Latinos in Kansas City: A Westside Scrapbook
Kansas City’s thriving Hispanic and Latino community, which today comprises 10% of the city’s population, began taking shape in the late 1800s, when the Santa Fe and Southern Pacific railroads hired Mexican laborers for construction in the Southwest and those workers and other immigrants moved north on the rail lines to KC. A second influx came in the wake of the Mexican Revolution of 1910, bringing refugees in search of escape from the upheaval and a better life in the United States. Many found work in the rail yards, stockyards, and in the city’s meatpacking plants, and settled on the west side. But they were met with discrimination, poverty, and a lack of social services.

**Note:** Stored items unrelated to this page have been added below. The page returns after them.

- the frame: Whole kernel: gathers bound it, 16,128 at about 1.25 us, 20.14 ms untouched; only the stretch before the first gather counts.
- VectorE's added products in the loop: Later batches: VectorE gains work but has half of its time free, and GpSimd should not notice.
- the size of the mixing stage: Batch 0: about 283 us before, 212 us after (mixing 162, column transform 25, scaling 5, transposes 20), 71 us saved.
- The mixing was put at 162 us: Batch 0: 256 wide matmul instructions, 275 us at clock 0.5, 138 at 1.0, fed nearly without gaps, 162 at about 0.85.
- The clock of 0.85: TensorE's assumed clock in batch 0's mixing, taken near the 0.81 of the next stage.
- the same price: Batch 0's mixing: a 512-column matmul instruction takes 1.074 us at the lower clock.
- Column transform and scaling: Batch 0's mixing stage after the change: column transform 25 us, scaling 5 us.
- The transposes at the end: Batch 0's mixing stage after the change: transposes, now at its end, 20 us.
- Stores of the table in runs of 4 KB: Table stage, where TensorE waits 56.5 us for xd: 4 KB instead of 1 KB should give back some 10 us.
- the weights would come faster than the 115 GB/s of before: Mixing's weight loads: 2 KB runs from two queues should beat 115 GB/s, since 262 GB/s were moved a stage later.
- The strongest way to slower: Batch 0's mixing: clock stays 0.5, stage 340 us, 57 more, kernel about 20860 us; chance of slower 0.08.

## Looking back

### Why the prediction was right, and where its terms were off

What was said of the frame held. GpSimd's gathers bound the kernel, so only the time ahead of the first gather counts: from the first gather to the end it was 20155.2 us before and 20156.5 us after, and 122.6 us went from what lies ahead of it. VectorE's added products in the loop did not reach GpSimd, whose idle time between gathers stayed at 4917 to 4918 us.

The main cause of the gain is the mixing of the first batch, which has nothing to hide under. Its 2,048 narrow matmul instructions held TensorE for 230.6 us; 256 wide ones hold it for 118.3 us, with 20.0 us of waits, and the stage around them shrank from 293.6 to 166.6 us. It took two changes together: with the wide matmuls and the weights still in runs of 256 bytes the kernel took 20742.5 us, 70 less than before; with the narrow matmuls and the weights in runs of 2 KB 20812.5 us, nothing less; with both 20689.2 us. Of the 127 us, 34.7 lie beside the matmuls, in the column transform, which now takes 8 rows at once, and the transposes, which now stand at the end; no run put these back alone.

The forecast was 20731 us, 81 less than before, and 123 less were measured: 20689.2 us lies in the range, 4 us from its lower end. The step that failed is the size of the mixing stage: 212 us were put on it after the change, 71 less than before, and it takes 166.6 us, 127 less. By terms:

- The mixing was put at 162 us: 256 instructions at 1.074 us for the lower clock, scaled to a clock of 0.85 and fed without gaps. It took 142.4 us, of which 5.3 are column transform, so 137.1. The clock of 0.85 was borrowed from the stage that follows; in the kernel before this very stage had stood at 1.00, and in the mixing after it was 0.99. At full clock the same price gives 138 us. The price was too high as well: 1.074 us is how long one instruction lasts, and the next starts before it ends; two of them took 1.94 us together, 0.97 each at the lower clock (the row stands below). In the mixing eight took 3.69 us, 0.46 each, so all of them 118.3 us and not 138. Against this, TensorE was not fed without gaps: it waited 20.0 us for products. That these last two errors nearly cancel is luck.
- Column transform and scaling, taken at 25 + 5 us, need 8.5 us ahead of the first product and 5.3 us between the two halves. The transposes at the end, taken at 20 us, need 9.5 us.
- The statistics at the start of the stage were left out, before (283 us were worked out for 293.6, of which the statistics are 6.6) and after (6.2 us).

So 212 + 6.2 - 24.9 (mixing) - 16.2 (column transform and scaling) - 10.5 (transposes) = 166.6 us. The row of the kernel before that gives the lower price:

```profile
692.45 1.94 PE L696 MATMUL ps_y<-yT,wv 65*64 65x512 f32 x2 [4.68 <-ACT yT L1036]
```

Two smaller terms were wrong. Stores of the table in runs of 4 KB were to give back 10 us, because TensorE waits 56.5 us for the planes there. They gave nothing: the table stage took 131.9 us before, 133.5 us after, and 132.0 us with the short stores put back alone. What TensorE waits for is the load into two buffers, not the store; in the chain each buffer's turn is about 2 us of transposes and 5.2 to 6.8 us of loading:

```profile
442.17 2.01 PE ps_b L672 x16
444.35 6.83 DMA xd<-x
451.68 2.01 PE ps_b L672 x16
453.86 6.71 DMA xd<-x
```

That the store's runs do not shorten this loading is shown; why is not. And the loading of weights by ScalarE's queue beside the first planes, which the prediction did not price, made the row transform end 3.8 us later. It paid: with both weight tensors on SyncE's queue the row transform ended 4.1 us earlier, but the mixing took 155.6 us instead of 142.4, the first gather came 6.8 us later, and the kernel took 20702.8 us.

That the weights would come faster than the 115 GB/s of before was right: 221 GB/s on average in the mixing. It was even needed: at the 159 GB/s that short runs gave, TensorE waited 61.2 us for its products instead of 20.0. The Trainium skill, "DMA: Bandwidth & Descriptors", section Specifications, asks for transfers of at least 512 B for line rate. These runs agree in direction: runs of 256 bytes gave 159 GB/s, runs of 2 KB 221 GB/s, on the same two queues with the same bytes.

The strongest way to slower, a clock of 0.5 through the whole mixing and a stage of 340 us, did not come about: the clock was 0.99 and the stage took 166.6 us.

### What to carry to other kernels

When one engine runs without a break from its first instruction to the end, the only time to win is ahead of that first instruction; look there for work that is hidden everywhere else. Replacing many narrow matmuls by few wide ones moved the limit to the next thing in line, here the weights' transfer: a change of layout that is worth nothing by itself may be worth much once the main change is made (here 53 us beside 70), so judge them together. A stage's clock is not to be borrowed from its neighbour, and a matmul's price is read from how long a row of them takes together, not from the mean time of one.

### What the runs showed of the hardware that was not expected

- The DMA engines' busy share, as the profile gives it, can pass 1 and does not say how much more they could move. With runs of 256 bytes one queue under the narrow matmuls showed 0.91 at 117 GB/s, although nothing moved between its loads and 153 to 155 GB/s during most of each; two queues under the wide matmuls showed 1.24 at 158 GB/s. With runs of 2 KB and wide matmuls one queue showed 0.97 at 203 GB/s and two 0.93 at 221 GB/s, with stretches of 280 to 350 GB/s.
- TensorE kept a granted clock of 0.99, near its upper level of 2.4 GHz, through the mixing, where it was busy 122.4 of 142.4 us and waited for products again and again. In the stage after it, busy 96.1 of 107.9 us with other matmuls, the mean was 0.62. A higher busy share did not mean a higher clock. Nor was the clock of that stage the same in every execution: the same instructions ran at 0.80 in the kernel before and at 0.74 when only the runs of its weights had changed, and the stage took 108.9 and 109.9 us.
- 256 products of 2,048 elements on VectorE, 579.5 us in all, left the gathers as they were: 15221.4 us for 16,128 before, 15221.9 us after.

In response, the Catholic Diocese of Kansas City asked the women’s Agnes Ward Amberg Club in 1919 to establish a settlement house primarily for the Mexican immigrants. Named after the patron saint of Mexico, the Guadalupe Neighborhood Center provided health care, schooling, and other services to the community’s impoverished families and initially was located in the rectory of the Church of Our Lady of Guadalupe. It moved in 1936 to what is now 1015 Avenida Cesar E. Chavez.
From 1926 to 1944, under the leadership of Dorothy Gallagher, the “Godmother of Guadalupe,” the center expanded its offerings to include English classes, boys’ and girls’ clubs, adult education classes, and home economics. Translators were employed to help residents gain admittance to the city’s General Hospital, apply for jobs, and understand the American legal system. The Guadalupe Center became the neighborhood’s cultural, social, and religious anchor.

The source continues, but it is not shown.